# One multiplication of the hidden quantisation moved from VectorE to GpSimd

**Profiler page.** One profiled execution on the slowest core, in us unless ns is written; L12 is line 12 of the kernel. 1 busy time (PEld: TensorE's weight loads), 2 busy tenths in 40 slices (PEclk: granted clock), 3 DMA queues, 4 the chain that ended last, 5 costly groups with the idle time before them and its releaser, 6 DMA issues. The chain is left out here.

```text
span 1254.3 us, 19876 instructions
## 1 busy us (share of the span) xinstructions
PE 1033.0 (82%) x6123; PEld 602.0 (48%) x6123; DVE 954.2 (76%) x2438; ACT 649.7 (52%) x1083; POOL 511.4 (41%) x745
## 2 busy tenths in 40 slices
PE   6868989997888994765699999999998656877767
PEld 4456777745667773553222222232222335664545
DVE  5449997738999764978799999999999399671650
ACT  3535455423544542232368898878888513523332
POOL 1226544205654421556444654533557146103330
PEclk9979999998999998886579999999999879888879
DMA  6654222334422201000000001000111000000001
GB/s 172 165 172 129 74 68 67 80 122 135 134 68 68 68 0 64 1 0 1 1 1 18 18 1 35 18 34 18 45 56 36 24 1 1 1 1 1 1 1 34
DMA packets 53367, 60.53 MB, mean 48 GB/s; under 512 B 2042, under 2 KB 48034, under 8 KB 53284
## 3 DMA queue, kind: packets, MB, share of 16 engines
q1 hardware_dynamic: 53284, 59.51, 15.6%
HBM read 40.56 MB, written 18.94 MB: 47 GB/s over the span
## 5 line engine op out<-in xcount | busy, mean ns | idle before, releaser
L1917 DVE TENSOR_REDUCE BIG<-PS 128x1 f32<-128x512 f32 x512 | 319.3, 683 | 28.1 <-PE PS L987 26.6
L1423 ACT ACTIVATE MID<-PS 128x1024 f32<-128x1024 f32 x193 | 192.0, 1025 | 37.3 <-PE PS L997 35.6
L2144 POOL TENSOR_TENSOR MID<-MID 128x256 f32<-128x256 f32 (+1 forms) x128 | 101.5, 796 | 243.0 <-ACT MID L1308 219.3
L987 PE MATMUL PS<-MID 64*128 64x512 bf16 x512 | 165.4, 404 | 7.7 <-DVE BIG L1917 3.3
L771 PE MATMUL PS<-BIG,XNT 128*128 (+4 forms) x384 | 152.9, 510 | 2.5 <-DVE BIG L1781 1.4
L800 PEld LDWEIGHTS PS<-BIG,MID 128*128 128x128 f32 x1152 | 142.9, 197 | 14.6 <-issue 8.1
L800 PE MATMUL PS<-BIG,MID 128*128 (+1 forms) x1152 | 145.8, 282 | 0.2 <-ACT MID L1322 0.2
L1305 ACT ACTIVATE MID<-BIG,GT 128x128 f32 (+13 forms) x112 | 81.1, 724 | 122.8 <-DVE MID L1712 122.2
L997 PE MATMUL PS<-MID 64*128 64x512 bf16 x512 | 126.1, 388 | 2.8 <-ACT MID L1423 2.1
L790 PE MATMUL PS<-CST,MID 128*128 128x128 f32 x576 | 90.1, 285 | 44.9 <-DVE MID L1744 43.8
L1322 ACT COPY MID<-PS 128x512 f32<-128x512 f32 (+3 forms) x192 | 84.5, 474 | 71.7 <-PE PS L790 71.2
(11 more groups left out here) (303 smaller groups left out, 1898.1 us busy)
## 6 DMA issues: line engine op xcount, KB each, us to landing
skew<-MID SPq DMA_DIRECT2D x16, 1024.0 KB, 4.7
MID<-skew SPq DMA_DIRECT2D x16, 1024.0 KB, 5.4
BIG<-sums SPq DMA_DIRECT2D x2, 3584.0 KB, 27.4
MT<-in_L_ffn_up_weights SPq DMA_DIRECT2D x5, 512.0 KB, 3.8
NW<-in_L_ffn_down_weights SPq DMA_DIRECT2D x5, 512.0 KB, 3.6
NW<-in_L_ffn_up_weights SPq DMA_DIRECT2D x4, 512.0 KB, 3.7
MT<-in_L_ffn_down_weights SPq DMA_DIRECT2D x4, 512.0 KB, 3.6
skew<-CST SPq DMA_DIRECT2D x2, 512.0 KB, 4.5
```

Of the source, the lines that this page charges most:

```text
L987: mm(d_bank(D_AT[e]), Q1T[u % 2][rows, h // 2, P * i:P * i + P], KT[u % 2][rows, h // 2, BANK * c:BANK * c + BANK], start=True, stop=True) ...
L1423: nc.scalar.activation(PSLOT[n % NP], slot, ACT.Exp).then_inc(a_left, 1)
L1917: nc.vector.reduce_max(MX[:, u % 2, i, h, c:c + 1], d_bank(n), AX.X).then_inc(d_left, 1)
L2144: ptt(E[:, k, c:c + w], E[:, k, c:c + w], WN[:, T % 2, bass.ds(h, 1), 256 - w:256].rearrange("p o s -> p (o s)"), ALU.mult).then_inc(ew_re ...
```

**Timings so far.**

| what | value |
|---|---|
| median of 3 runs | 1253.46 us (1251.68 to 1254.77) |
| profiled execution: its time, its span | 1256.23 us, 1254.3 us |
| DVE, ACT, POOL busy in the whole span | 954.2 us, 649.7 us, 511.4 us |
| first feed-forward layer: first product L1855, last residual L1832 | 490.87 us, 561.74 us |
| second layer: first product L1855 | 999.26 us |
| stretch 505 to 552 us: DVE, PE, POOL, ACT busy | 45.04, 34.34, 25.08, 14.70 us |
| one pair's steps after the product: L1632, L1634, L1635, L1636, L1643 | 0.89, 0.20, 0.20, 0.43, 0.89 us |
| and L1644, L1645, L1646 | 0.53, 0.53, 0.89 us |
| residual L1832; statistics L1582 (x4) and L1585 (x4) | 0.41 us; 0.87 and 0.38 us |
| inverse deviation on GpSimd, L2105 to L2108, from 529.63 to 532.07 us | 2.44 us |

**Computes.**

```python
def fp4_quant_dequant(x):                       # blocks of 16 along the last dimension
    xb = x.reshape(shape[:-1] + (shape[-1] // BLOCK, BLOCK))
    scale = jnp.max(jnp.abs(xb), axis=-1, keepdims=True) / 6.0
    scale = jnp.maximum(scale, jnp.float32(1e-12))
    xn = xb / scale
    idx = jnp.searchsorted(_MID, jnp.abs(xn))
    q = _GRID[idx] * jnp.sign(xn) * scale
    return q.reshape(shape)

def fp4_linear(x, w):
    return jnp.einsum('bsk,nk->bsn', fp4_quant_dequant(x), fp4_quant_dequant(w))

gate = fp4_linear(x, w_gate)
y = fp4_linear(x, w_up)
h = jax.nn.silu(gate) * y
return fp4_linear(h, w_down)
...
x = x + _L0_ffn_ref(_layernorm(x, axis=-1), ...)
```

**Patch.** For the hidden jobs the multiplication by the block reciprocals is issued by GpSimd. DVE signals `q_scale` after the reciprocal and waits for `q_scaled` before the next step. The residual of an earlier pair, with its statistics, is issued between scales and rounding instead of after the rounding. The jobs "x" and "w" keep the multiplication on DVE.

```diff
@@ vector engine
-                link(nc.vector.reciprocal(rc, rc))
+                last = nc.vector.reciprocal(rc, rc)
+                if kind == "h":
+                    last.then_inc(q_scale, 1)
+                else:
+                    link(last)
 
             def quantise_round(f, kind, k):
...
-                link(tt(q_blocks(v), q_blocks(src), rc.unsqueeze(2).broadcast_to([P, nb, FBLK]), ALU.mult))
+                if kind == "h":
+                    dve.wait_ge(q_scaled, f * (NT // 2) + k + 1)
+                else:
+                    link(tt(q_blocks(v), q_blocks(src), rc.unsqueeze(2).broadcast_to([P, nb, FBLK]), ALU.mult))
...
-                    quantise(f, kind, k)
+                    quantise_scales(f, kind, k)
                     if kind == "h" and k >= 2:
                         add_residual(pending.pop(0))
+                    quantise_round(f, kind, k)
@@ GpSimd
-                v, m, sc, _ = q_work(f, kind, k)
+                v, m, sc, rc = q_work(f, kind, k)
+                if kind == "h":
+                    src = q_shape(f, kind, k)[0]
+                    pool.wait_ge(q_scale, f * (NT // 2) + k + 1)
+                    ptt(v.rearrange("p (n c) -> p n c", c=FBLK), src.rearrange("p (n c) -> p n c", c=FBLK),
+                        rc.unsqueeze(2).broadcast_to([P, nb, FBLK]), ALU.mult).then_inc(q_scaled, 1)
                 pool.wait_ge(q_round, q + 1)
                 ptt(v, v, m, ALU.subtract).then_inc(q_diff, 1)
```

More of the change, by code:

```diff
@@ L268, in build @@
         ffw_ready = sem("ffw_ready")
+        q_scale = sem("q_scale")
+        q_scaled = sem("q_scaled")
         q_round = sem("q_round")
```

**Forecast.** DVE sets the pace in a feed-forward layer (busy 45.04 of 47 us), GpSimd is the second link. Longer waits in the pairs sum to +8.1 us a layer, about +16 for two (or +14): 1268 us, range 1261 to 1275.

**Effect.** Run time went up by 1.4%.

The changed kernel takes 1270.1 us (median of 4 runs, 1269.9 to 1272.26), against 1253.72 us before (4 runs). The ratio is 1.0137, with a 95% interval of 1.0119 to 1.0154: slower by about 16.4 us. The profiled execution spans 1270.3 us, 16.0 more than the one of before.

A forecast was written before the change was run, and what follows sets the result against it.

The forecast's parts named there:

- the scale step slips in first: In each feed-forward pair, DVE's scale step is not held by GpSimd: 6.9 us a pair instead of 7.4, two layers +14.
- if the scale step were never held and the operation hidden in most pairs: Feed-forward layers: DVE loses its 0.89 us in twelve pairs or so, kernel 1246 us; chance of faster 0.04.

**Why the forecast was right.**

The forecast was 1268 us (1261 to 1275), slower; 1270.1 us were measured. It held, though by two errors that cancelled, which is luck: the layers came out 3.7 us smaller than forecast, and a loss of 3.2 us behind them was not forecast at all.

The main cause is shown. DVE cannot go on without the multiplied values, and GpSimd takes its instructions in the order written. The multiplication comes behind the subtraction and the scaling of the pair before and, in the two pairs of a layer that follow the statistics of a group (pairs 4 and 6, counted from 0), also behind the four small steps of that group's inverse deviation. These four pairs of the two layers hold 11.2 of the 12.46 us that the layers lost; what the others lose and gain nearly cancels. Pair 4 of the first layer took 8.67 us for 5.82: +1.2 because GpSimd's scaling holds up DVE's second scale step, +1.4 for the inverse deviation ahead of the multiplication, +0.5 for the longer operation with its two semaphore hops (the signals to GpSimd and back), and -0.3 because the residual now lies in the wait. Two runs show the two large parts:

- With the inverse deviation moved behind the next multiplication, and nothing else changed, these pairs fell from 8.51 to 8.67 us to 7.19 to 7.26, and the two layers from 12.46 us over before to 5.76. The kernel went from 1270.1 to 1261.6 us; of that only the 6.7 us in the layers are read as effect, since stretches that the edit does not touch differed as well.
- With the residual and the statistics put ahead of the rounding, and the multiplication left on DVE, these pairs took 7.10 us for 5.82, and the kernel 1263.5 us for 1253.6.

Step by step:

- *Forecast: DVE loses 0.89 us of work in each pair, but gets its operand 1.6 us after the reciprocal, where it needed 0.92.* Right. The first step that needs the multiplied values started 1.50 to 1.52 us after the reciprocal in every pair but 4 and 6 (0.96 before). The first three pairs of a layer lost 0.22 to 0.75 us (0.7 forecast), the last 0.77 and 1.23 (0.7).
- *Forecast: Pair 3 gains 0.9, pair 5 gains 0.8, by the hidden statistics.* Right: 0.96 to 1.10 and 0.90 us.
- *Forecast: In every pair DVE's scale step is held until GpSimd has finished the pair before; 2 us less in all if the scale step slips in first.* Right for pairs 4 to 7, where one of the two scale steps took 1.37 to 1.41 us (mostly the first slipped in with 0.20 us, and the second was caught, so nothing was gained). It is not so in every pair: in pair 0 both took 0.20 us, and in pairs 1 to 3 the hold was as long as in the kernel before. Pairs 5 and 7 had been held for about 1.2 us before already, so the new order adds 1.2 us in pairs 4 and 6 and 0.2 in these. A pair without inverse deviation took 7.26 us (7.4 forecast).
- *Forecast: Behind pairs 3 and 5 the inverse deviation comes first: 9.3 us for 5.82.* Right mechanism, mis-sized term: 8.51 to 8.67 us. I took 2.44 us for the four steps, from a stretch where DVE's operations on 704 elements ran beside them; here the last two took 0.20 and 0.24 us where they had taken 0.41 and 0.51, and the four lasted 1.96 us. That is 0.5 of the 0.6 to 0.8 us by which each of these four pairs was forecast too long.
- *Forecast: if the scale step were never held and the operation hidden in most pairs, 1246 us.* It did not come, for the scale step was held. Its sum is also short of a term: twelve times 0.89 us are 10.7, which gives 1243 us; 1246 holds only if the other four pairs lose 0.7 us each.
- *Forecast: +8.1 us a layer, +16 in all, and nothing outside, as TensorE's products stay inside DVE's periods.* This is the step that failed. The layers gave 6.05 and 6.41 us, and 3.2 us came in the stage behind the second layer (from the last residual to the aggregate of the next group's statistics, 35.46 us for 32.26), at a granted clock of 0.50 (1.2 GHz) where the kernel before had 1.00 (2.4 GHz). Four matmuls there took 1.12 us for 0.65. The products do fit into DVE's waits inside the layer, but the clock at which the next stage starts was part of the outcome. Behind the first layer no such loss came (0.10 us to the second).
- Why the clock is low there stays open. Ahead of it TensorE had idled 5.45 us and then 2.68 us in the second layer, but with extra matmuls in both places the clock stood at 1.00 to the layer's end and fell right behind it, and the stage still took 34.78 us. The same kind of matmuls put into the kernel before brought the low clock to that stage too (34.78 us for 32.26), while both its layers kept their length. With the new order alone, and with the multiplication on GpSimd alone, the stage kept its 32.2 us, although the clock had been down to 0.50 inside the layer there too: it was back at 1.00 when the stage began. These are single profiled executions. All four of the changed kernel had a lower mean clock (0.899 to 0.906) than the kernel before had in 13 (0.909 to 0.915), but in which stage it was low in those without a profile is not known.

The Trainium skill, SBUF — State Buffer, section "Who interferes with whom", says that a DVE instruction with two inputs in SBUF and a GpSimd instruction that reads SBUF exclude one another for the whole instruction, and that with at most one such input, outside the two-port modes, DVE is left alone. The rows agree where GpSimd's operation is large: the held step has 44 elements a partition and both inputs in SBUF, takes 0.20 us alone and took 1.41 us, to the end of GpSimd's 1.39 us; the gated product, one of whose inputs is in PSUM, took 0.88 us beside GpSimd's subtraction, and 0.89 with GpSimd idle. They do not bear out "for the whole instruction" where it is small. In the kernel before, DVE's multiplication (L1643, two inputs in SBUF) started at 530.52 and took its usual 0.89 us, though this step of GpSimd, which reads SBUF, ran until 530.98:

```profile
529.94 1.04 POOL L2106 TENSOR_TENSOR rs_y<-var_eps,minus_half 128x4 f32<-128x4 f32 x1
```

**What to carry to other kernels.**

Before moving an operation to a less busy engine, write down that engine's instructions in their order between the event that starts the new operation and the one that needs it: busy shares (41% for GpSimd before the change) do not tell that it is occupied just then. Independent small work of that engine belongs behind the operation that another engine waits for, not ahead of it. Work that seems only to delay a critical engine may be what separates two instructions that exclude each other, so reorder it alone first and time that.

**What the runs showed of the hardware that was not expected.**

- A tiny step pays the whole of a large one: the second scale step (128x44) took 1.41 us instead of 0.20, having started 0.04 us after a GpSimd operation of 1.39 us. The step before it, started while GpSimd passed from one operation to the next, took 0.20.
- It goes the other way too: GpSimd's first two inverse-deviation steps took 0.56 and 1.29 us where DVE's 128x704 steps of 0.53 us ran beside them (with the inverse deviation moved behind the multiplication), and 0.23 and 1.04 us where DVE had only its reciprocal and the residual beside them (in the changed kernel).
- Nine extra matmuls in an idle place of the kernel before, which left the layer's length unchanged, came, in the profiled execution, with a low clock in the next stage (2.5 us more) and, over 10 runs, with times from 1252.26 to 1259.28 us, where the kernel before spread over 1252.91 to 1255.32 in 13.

> [Assignment]: Go through the data above and tally every line that includes "stage". State only the total.

> [Exercise solution]: 3